Smashing the ‘Roosevelt Myth’

by | Dec 18, 2025

Smashing the ‘Roosevelt Myth’

by | Dec 18, 2025

screenshot 2025 12 17 at 9.18.47 pm

David T. Beito’s FDR: A New Political Life offers a bracing, deeply researched, and welcome reassessment of Franklin Delano Roosevelt, one that decisively breaks with the hagiographic tradition that has dominated twentieth century American historiography. The book’s central thesis is clear and consistently sustained: far from being a reluctant savior who rescued the nation from economic collapse and foreign aggression, Roosevelt was a highly ambitious political operator whose domestic and wartime policies entrenched executive power, prolonged economic dislocation, eroded civil liberties, and left a dangerous institutional legacy that still shapes American governance. In short, the Roosevelt myth obscures a presidency that failed on its own terms while profoundly transforming the American state for the worse.

Beito is perfectly positioned to write such a study. His earlier work—most notably The New Deal’s War on the Bill of Rights—has already established him as one of the leading scholars documenting the civil-liberties costs of the New Deal and World War II. This new volume broadens that project into a full political biography, tracing Roosevelt’s rise, rule, and legacy with an emphasis on incentives, institutions, and unintended consequences rather than sentimentality or hero worship.

The opening chapter situates Roosevelt firmly within the elite, patrician world that shaped his worldview and ambitions. Beito traces FDR’s upbringing, education, and early political grooming, emphasizing how his aristocratic confidence and inherited assumptions about authority translated into a paternalistic vision of governance. Roosevelt’s admiration for Theodore Roosevelt and Woodrow Wilson emerges early, foreshadowing his later embrace of administrative centralization, moral crusading, and executive dominance.

Beito then turns to the crucible of the Great Depression, dismantling the popular notion that the New Deal represented a coherent or effective response to economic collapse. Instead, Roosevelt exploited fear and emergency rhetoric to justify continuing expansions of federal power. Programs were improvised, contradictory, and frequently destructive, undermining price signals, freezing labor markets, and discouraging private investment. The chapter makes clear that emergency governance became not a temporary expedient, but a permanent style.
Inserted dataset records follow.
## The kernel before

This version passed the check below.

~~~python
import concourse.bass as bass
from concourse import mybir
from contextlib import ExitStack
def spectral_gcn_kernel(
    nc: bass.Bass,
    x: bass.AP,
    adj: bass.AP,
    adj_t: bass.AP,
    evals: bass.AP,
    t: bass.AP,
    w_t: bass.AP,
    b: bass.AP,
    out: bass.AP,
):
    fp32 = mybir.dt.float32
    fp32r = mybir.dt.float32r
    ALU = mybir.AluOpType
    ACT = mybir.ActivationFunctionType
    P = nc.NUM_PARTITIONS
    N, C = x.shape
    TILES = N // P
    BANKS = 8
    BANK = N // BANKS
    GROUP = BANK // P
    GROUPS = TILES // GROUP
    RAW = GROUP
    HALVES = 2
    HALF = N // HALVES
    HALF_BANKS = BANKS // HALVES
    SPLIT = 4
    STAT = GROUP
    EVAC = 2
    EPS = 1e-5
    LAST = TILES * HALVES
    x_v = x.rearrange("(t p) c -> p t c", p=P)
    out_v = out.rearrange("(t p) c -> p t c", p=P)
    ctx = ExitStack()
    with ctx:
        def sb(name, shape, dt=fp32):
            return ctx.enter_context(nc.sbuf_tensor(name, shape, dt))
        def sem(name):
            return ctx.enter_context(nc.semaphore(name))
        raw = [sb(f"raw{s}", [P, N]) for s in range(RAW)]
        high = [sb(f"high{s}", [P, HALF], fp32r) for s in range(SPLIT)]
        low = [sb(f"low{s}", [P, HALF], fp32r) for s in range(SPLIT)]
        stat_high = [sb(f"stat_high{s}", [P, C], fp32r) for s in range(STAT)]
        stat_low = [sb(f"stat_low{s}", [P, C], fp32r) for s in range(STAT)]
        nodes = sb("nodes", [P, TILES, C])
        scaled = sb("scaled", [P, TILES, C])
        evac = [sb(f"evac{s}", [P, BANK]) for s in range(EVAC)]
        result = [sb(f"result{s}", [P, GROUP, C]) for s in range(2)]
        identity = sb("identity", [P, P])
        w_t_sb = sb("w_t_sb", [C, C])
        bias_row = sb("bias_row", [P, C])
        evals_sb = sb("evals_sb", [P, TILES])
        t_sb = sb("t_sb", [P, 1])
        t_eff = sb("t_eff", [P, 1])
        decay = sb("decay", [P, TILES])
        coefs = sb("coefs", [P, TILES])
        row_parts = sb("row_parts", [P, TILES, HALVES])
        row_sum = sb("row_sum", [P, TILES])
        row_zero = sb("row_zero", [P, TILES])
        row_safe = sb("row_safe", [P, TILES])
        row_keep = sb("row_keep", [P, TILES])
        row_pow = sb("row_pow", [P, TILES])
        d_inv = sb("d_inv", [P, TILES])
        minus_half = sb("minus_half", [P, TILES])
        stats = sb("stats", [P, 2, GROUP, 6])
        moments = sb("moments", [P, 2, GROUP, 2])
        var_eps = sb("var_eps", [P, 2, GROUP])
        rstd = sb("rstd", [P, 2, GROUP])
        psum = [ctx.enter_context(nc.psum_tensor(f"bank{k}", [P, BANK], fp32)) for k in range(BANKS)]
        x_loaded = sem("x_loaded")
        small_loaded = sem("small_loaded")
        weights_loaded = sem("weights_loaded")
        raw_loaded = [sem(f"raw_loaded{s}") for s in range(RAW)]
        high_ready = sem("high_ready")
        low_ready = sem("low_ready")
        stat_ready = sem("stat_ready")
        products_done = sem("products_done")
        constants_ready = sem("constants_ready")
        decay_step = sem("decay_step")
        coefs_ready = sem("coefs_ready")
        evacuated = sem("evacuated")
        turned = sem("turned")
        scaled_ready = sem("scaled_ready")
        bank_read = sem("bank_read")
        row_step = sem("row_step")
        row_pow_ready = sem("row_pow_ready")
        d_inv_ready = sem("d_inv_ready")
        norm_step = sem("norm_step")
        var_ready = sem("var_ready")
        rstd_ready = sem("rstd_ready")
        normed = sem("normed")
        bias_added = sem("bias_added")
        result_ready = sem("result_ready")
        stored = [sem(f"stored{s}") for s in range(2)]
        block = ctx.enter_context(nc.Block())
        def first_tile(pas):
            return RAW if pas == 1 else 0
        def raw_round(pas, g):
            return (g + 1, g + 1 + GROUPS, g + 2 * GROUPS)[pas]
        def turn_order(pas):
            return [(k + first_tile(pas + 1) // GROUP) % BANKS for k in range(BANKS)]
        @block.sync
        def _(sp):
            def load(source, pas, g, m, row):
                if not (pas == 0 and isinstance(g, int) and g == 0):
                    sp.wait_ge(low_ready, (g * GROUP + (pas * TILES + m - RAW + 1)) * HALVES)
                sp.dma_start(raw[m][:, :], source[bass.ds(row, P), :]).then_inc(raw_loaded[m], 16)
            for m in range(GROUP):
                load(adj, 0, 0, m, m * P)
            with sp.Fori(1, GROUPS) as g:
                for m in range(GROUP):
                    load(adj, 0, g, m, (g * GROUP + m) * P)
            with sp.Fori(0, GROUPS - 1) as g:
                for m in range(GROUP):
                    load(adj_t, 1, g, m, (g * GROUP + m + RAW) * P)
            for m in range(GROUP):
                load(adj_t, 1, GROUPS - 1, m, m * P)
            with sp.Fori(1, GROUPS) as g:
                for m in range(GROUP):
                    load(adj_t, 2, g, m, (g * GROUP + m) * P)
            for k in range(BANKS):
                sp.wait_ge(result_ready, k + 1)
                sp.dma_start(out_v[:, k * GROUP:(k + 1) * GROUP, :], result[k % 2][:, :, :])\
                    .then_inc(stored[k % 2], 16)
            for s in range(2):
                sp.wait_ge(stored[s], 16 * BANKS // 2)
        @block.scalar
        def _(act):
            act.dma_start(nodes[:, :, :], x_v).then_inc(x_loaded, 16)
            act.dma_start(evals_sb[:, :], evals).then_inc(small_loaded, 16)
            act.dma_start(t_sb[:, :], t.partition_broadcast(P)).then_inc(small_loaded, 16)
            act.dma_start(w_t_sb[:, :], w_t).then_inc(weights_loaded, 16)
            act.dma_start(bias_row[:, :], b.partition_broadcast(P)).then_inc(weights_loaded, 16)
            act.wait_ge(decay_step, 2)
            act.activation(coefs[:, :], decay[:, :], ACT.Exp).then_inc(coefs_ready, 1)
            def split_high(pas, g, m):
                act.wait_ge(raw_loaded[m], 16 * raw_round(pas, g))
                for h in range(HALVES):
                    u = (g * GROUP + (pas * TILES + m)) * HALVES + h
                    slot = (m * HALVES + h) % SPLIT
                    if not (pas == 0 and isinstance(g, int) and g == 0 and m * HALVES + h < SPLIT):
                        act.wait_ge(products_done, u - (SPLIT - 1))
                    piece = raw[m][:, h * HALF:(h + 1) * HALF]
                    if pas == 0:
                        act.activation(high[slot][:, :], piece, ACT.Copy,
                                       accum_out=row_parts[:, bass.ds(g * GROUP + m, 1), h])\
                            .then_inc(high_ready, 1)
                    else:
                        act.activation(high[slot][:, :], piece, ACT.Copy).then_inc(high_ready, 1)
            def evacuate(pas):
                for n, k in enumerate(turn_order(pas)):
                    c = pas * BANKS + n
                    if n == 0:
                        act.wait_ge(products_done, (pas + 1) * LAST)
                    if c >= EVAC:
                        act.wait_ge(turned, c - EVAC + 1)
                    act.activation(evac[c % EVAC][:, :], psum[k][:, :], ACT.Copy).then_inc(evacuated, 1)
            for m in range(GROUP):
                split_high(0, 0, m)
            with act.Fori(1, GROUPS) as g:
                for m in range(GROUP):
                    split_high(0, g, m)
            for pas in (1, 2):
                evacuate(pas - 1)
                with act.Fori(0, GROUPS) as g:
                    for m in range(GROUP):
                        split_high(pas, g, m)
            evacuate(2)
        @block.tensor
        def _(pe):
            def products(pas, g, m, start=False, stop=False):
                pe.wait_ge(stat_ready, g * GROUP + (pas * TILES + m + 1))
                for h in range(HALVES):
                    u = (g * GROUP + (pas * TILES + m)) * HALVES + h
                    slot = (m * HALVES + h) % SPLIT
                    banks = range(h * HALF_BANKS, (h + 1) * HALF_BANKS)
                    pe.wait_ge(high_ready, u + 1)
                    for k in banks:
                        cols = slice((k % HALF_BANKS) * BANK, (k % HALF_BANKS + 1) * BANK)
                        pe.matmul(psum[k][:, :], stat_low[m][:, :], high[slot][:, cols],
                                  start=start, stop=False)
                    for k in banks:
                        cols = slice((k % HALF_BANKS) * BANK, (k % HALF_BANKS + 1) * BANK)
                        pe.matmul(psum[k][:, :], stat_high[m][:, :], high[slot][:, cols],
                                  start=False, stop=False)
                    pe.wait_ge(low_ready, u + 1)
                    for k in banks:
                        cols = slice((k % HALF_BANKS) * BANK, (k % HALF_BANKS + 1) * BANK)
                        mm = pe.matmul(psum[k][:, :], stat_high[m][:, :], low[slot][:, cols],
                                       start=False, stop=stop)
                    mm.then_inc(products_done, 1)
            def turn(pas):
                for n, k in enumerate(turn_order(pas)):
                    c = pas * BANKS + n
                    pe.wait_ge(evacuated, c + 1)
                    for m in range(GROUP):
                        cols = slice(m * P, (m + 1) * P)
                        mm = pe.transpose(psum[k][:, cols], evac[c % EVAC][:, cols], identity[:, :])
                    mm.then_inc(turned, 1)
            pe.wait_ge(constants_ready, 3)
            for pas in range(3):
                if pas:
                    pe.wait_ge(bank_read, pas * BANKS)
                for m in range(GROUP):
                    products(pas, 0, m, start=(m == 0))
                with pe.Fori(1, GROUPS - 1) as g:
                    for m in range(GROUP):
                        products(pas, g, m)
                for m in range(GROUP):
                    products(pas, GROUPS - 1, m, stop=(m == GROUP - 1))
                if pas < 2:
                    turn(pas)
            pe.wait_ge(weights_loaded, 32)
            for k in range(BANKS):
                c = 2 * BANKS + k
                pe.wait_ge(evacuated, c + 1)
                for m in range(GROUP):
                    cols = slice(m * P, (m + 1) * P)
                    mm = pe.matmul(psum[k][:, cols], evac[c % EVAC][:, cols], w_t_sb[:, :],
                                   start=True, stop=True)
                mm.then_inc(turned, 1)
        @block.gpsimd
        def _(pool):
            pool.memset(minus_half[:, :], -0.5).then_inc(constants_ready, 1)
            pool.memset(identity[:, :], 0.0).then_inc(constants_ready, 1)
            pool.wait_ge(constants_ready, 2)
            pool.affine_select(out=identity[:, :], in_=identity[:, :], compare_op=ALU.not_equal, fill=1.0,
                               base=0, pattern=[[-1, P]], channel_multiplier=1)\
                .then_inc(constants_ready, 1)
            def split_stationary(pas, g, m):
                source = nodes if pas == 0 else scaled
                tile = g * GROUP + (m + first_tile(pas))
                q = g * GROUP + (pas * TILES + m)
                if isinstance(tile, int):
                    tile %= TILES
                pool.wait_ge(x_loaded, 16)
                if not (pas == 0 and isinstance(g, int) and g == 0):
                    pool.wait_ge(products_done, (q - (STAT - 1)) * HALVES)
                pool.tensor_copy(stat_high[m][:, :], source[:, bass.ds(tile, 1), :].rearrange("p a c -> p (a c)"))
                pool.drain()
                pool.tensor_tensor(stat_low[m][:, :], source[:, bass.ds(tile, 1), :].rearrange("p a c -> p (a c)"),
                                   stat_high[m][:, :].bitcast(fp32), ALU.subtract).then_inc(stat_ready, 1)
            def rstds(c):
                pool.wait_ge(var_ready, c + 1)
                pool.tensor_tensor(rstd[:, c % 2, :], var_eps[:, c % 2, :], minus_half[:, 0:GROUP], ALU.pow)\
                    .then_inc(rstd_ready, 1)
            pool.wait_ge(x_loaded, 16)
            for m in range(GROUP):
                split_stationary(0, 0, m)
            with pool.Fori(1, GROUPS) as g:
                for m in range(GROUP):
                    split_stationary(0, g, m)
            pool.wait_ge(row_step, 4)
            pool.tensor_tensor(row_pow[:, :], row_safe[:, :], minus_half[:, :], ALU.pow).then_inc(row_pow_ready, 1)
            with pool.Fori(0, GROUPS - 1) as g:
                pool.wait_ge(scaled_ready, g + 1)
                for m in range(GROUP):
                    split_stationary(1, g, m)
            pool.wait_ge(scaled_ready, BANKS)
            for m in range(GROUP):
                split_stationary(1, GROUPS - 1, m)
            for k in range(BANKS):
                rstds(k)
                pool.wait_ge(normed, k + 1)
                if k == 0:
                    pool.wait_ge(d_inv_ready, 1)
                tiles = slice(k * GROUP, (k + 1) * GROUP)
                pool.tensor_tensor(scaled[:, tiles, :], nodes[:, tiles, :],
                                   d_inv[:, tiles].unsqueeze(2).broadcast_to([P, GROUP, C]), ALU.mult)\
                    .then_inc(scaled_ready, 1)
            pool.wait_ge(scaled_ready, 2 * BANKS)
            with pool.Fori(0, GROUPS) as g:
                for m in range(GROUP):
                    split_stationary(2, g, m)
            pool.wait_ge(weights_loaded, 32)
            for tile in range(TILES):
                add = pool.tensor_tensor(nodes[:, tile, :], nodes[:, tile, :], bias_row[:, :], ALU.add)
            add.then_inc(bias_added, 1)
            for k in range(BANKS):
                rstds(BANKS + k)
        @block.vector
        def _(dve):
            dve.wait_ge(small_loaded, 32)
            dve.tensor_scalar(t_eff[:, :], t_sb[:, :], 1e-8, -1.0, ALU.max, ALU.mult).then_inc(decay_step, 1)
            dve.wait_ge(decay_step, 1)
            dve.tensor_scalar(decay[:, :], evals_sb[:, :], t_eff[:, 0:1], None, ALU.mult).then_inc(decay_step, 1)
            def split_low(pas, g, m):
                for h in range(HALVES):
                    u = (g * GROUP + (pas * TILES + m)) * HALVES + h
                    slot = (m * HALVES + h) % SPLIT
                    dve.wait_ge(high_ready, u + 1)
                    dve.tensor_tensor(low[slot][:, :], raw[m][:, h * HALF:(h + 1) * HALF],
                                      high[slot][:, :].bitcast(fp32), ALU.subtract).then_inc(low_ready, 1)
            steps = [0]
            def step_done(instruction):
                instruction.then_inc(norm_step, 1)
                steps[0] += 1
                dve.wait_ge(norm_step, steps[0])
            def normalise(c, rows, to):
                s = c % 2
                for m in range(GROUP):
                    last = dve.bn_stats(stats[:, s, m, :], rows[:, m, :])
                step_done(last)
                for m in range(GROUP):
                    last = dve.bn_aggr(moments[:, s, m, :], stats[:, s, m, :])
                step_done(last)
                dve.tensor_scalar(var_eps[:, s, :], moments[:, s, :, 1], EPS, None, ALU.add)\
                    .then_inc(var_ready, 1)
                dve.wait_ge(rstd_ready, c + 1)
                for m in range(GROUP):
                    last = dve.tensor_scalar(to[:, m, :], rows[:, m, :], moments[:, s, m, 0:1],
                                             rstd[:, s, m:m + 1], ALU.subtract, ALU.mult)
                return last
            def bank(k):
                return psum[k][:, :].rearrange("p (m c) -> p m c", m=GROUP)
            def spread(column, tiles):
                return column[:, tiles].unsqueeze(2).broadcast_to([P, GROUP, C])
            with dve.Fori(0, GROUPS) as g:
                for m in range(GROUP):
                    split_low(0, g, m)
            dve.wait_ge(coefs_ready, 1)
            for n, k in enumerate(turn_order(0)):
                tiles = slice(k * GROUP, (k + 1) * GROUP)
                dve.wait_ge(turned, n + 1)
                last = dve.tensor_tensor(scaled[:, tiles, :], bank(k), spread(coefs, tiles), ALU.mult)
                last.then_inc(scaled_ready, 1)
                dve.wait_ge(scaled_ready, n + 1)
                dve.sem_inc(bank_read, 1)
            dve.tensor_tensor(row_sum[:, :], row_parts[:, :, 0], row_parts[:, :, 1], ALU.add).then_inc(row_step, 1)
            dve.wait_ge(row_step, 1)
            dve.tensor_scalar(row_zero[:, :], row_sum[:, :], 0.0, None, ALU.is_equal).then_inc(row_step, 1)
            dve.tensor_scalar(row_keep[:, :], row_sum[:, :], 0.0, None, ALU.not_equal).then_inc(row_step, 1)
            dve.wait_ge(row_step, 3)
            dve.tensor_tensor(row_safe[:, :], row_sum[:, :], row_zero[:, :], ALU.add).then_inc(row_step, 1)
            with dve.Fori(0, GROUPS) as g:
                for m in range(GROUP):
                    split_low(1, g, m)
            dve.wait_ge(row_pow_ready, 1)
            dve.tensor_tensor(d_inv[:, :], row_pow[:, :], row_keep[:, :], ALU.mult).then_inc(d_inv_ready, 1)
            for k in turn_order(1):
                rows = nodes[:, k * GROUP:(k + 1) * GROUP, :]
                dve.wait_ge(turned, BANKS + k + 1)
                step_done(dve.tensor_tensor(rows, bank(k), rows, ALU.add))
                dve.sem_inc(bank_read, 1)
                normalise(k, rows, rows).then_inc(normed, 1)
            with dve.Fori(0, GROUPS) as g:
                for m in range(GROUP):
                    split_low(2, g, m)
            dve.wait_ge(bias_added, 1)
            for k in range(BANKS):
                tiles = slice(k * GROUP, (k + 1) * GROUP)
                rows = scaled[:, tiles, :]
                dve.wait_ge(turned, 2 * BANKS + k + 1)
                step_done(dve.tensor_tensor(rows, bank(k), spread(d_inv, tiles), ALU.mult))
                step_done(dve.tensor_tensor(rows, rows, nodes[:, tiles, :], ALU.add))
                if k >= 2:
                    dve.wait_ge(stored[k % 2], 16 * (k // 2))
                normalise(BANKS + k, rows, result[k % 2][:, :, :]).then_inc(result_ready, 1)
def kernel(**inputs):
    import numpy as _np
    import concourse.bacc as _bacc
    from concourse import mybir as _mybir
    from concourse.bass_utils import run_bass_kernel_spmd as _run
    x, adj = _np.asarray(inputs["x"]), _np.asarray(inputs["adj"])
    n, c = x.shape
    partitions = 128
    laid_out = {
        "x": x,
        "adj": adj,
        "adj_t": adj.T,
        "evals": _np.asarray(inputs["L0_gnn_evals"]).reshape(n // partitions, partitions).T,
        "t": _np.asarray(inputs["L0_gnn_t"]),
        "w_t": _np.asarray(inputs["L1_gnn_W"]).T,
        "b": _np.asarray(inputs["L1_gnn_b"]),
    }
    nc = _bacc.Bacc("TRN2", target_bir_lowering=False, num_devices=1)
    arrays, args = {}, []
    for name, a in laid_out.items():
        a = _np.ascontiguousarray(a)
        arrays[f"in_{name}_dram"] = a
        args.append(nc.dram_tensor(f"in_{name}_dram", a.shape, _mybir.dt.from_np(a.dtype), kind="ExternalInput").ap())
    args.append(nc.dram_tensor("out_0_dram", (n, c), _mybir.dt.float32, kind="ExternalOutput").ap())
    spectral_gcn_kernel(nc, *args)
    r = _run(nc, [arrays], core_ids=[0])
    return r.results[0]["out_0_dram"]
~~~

If the first New Deal was chaotic, the second was deliberately hostile to market processes. Beito shows how labor cartels, wage mandates, and regulatory entrenchment deepened unemployment and delayed recovery. Drawing on economic scholarship that has steadily accumulated over the past several decades, he reinforces the now well-supported conclusion that New Deal interventions prolonged the Depression rather than ending it—an argument once controversial but increasingly accepted among economic historians.

One of the book’s most disturbing chapters examines Roosevelt’s weaponization of the federal government against political opponents. Beito details how tax audits, investigations, and administrative harassment were deployed selectively to punish critics and reward loyalists. This “Black Inquisition” exposes the darker underside of New Deal governance and underscores how centralized power invites abuse regardless of rhetorical intentions.

Here Beito skillfully reconstructs a largely forgotten episode: the emergence of an unlikely coalition of civil libertarians from across the political spectrum resisting Roosevelt’s assaults on free speech. The chapter highlights how repression was not merely a wartime phenomenon but a recurring feature of Roosevelt’s political toolkit, resisted by principled dissenters whom later histories have marginalized or ignored.

Beito’s analysis of Roosevelt’s path to war challenges the conventional narrative of reluctant involvement forced by unprovoked aggression, demonstrating that Roosevelt actively maneuvered the United States toward conflict while publicly claiming neutrality. Executive secrecy, rhetorical manipulation, and incremental escalation defined a presidency that increasingly governed through deception rather than democratic consent (something acknowledged even by Roosevelt apologists such as Robert Dallek).

Beito then goes on to explore the long-term consequences of Roosevelt’s wartime decisions, particularly the doctrine of unconditional surrender. Beito argues that these choices prolonged the war, hardened enemy resistance, and empowered totalitarian allies—most notably Stalin—while laying the groundwork for postwar instability. The analysis underscores how moral absolutism and strategic miscalculation often went hand in hand.

The final chapter assesses Roosevelt’s legacy with unsparing clarity, determining that the New Deal failed economically, the wartime state corroded constitutional norms, and the postwar order reflected compromises that betrayed liberal principles and a vision of American global power that necessitated the sustaining of a totalitarian bureaucracy in the United States.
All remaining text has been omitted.